04.10.2022 • Quantenphysik

Zwei Teilchen? Drei Teilchen!

Magnetischer Drei-Teilchen Zustand in einem Hochtemperatur-Supraleiter entdeckt.

Ganz vereinfacht reichen zwei geladene Teilchen, um die Welt zu erklären: Die Teilchen stoßen sich ab oder ziehen sich an. Das gilt zum Beispiel für ein Ion und ein Elektron. Auf dieser physi­ka­lischen Basis bilden sich auch Moleküle und große Festkörper. Jetzt haben Wissen­schaftler einen Drei-Teilchen-Zustand entdeckt – genauer gesagt: Sie haben ihn in einem speziellen Material berechnet. Die Forscher vom Deutschen Zentrum für Luft- und Raumfahrt, der TU Dortmund und dem Los Alamos National Laboratory zeigen auch, wie der Drei-Teilchen-Zustand in einem Experiment nach­ge­wiesen werden kann: mit Röntgen­strahlen. In Zukunft könnte die magnetische Dreiergruppe sogar zu einer Technologie für Quanten­computer wachsen.

Abb.: Drei-Teilchen-Zustand und Röntgen­strahlung. (Bild: TU Dortmund)
Abb.: Drei-Teilchen-Zustand und Röntgen­strahlung. (Bild: TU Dortmund)

„Die Vorhersage dieser Drei-Teilchen-Zustände hat eine funda­mentale Bedeutung, weil sich ihre Bindungs­kraft grund­sätzlich von den bisherigen bekannten Mechanismen unterscheidet. Durch die Entdeckung steigt die Wahr­schein­lich­keit, dass wir noch exotischere Zustände finden: So könnten sich zum Beispiel ganze Ketten von magnetischen Anregungen formen“, erklärt Benedikt Fauseweh, vom DLR-Institut für Software­technologie in Köln. Die Ketten könnten später zu Qubits „verknotet“ werden.

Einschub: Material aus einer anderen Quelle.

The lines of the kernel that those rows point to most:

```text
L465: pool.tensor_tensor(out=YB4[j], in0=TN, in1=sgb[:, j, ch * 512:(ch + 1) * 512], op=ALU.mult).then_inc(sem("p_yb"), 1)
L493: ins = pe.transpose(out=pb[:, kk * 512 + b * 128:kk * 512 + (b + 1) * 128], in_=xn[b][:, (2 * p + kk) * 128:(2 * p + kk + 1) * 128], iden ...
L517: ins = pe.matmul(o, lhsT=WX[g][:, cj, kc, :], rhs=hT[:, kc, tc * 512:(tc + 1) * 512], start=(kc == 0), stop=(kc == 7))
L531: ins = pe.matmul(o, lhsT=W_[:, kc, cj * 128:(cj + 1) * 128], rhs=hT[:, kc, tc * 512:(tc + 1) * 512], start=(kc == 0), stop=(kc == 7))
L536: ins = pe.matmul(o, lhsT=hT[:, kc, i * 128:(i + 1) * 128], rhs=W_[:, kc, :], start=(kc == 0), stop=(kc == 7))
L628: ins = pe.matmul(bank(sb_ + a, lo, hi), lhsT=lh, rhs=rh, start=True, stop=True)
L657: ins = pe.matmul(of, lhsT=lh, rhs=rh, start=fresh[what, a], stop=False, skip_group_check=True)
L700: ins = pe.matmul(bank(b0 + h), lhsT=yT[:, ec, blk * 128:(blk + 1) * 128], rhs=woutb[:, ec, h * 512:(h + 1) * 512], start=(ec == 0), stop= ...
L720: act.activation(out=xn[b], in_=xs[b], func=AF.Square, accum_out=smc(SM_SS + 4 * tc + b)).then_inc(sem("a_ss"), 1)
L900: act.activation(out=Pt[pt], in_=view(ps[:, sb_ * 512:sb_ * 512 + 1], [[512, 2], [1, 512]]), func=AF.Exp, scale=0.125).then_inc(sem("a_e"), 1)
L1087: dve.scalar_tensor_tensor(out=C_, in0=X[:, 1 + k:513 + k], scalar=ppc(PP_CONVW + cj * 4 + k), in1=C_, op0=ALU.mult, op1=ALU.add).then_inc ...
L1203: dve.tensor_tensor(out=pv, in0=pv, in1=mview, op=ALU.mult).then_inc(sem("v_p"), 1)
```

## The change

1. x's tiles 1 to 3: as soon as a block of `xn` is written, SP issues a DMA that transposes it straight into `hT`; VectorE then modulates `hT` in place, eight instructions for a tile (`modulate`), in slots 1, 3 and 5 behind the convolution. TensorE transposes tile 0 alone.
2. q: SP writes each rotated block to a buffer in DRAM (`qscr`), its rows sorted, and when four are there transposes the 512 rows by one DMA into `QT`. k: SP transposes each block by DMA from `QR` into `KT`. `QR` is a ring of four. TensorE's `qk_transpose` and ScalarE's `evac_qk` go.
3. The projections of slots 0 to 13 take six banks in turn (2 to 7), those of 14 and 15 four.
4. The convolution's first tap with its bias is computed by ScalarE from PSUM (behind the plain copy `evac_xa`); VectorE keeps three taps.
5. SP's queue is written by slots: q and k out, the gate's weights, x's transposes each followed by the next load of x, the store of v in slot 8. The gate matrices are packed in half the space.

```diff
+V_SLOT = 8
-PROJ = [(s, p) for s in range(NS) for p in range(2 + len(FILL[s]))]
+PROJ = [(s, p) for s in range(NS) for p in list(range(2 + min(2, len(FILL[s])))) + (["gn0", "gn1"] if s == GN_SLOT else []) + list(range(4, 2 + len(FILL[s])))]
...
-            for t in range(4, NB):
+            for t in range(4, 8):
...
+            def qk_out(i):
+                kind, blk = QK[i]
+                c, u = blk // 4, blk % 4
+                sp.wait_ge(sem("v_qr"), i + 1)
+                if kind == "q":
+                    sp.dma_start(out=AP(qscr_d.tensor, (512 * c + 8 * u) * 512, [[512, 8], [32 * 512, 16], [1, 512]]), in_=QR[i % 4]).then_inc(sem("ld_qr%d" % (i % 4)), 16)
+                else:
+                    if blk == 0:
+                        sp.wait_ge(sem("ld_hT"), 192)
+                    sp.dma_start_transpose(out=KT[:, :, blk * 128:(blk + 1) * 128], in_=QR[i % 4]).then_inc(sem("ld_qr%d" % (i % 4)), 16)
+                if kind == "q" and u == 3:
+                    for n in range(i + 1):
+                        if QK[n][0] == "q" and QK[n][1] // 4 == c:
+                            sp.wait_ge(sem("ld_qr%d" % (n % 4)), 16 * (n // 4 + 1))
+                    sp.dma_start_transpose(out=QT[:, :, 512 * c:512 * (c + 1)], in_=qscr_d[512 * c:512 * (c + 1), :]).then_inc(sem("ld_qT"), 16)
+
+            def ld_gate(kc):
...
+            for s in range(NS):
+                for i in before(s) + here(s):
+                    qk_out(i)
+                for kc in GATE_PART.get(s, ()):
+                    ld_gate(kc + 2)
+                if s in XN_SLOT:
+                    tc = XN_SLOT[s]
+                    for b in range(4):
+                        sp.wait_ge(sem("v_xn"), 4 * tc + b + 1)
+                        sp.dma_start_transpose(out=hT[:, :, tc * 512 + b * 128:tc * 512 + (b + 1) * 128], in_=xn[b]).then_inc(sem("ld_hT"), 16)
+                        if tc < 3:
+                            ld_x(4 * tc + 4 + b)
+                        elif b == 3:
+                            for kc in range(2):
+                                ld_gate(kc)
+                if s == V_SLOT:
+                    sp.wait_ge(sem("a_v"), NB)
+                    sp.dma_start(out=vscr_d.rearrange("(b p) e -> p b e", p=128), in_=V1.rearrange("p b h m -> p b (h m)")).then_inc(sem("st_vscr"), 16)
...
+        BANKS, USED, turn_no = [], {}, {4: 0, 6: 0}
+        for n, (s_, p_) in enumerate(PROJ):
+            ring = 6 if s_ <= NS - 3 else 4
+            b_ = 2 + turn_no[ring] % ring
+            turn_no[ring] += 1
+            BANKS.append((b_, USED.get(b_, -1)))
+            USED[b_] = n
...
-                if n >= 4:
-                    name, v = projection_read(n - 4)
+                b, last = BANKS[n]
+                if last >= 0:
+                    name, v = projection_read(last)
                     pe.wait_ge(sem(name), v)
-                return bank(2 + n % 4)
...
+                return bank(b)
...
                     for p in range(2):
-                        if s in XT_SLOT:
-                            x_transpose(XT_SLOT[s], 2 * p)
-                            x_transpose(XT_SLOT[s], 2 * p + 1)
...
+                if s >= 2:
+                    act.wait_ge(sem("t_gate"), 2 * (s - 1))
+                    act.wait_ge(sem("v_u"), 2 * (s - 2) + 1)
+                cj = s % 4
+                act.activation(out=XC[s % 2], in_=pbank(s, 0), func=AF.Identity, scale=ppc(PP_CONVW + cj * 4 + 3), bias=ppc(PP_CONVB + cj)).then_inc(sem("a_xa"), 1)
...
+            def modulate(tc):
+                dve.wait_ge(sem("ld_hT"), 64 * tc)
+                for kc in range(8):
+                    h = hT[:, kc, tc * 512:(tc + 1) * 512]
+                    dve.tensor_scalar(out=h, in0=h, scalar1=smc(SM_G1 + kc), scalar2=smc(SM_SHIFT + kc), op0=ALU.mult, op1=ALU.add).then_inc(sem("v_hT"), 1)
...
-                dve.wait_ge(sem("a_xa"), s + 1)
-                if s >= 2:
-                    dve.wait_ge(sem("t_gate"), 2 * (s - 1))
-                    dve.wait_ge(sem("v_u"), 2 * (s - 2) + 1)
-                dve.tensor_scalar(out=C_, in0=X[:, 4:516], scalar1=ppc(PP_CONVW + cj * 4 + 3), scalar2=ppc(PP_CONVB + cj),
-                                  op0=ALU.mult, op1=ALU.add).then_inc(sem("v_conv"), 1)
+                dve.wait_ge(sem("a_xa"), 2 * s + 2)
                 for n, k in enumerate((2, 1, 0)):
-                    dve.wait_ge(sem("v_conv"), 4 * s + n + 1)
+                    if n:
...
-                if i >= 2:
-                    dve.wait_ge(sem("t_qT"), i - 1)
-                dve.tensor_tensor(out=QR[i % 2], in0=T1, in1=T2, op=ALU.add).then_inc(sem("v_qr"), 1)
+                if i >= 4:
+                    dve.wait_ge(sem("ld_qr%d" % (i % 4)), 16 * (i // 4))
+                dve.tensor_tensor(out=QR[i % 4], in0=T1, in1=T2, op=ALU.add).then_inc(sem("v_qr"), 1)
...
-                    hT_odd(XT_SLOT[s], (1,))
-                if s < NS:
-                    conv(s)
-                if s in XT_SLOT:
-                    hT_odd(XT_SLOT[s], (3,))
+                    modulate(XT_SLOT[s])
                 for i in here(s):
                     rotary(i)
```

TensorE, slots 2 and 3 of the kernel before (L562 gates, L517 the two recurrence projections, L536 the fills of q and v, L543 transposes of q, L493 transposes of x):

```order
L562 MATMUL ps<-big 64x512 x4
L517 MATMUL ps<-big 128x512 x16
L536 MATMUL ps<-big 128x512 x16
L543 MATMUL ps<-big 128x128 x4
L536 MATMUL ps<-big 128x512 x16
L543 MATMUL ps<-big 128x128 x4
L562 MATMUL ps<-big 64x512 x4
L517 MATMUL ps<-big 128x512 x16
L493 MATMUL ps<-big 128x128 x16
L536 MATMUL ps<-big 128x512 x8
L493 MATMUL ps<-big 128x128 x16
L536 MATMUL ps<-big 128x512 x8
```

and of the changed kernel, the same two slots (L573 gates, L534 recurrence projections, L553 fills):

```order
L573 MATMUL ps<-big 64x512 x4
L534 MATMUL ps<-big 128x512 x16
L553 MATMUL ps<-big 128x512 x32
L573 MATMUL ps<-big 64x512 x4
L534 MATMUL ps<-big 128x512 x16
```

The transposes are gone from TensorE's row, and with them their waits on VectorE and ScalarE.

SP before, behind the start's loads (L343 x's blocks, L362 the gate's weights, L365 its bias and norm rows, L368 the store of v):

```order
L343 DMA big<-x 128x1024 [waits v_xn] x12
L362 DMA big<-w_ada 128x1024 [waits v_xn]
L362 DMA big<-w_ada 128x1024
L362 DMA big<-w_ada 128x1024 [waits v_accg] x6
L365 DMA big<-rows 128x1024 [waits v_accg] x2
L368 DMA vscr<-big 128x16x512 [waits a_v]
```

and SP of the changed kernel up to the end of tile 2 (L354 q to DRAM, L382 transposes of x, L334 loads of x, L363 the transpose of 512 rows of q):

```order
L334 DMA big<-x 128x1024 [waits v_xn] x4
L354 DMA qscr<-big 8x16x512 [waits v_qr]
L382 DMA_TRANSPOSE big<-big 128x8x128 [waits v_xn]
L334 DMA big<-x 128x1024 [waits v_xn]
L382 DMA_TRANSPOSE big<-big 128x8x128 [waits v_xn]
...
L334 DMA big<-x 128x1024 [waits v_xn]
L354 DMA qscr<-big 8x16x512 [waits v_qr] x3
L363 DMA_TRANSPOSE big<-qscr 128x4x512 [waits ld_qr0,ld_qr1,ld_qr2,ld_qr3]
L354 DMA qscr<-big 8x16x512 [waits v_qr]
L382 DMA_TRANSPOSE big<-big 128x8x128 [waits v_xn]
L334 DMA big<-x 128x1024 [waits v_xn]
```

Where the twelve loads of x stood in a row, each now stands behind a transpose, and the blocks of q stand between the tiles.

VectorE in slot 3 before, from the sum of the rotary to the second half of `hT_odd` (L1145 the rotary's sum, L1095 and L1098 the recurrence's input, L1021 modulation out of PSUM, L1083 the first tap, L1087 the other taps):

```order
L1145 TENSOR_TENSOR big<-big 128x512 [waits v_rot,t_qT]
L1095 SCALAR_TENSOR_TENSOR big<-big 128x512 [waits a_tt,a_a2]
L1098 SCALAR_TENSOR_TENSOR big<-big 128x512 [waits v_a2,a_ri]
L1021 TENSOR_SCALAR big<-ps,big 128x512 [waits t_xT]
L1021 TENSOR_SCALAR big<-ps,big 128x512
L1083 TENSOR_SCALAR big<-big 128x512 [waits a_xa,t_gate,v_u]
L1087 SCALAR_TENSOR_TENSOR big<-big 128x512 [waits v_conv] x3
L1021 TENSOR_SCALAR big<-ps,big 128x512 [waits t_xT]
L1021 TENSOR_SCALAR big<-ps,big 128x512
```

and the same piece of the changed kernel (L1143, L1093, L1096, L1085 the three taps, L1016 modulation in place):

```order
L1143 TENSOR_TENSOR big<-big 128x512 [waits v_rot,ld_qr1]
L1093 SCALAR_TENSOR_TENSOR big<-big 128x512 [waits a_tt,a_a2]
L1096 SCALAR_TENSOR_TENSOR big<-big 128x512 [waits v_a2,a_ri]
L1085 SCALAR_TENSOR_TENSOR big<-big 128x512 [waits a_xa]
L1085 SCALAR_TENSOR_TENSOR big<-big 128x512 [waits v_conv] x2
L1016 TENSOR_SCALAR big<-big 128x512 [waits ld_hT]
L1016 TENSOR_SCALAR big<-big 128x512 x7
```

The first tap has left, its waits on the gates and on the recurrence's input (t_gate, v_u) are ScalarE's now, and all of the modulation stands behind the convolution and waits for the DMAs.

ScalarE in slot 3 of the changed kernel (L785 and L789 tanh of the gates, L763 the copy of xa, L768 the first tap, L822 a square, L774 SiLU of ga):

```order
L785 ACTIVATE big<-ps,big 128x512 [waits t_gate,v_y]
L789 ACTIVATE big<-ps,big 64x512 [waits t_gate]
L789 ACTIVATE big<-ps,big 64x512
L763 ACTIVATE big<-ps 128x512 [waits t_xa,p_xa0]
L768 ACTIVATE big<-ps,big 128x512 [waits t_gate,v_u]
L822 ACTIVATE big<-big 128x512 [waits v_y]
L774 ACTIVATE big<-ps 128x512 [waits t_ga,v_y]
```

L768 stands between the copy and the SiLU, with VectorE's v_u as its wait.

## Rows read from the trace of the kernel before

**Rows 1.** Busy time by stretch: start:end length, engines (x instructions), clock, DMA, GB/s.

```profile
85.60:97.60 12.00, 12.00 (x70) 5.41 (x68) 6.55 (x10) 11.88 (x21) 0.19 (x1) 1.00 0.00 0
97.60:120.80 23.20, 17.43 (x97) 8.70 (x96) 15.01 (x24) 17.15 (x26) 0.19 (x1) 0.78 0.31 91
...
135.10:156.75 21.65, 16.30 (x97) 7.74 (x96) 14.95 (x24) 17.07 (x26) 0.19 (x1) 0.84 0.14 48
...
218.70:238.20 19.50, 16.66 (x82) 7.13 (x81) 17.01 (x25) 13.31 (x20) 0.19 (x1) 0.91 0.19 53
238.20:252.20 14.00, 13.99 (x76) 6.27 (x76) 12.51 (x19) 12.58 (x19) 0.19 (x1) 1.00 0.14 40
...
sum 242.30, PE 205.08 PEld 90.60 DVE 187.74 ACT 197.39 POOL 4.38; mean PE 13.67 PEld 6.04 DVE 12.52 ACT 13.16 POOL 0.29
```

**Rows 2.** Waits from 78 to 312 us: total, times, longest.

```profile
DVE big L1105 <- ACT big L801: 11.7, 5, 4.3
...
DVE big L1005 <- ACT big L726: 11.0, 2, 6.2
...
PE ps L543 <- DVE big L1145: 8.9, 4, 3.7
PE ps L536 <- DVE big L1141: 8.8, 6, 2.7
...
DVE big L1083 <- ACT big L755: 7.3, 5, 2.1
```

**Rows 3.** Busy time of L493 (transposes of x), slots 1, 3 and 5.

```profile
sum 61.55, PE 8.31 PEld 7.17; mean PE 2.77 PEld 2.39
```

Die Informationen wären in den einzelnen „Strings“ gespeichert. Und die Rechen­opera­tionen würden dann in den „Knoten“ der Strings durch­ge­führt. Die Knoten sind in der Quantenwelt außer­ge­wöhnlich stabil. Deswegen gelten topo­lo­gische Quanten­computer, die auf dieser Grundidee beruhen, als wider­stands­fähig gegen äußere Störungen. Das ist ein Vorteil gegenüber anderen Techno­logien für Quanten­computer.

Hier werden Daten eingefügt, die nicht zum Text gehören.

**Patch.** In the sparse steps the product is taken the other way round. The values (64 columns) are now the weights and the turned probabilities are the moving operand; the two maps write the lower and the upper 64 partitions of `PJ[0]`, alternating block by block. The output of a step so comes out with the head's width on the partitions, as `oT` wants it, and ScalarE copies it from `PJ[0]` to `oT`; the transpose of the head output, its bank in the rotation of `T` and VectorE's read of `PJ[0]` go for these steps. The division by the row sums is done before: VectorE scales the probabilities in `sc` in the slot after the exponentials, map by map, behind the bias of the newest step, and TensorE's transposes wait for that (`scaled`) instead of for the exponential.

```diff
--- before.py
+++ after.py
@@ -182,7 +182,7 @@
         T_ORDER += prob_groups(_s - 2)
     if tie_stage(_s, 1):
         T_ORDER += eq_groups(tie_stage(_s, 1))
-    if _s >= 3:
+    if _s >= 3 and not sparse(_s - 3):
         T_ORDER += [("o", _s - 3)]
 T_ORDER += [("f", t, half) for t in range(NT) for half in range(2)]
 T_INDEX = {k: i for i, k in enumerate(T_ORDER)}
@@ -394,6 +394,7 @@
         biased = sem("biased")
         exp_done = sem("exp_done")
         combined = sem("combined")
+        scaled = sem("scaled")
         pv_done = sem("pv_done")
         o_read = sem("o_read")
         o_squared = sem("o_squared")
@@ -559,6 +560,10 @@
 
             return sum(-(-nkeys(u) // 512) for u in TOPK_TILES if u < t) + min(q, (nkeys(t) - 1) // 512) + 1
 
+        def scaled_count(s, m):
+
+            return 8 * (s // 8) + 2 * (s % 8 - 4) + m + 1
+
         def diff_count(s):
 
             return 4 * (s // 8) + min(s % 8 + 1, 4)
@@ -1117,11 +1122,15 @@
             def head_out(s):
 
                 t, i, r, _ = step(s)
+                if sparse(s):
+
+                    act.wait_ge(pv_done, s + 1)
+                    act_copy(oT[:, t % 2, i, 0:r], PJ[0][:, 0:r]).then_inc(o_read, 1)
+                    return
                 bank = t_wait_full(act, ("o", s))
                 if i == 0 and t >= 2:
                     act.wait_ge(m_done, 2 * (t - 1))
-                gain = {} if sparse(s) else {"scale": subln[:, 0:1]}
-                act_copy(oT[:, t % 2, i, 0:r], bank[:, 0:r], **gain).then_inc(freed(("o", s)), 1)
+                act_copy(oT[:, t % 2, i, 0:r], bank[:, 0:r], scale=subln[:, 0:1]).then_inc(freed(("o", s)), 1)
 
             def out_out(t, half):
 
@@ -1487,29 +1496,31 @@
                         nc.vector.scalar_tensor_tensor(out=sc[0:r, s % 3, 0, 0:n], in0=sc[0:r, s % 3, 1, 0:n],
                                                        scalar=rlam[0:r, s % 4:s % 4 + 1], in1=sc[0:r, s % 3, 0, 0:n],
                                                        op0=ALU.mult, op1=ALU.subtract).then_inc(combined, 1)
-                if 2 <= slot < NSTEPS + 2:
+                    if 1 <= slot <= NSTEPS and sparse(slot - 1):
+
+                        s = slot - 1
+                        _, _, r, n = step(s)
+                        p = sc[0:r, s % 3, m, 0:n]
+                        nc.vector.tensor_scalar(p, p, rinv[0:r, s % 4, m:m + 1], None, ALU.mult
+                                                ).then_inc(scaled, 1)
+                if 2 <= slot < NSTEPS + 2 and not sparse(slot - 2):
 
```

Zwei Jahre haben die Wissen­schaftler an der Berechnung der Drei-Teilchen-Zustände in Hoch­temperatur-Supra­leitern gearbeitet. Die Forscher geben auch eine Anleitung, wie die Zustände praktisch nach­ge­wiesen werden können: Durch Experi­mente mit Röntgen­strahlung sollen die drei anein­ander gebundenen Teilchen sichtbar werden. „Die Röntgen­strahlung wird vom Material aufge­nommen und überträgt Energie auf die Atome. Wenn dabei ein Drei-Teilchen-Zustand erzeugt wird, ist eine besonders starke Streuung der Strahlung messbar“, sagt Fauseweh.

Die Drei-Teilchen-Zustände sind auch für die Grund­lagen­forschung hoch­interes­sant: Wenn der Nachweis mit Röntgen­strahlen gelingt, wäre das eine viel­ver­sprechende experi­mentelle Möglichkeit, mehr über Quanten­materialien zu lernen. Gleich­zeitig können mögliche Effekte dieser starken Bindung in Hoch­temperatur-Supra­leitern beobachtet werden. „Spannend wäre es zum Beispiel, wenn die Drei-Teilchen-Zustände einen wichtigen Einfluss auf die Supra­leitung und ihre Sprung­temperatur haben“, so Fauseweh.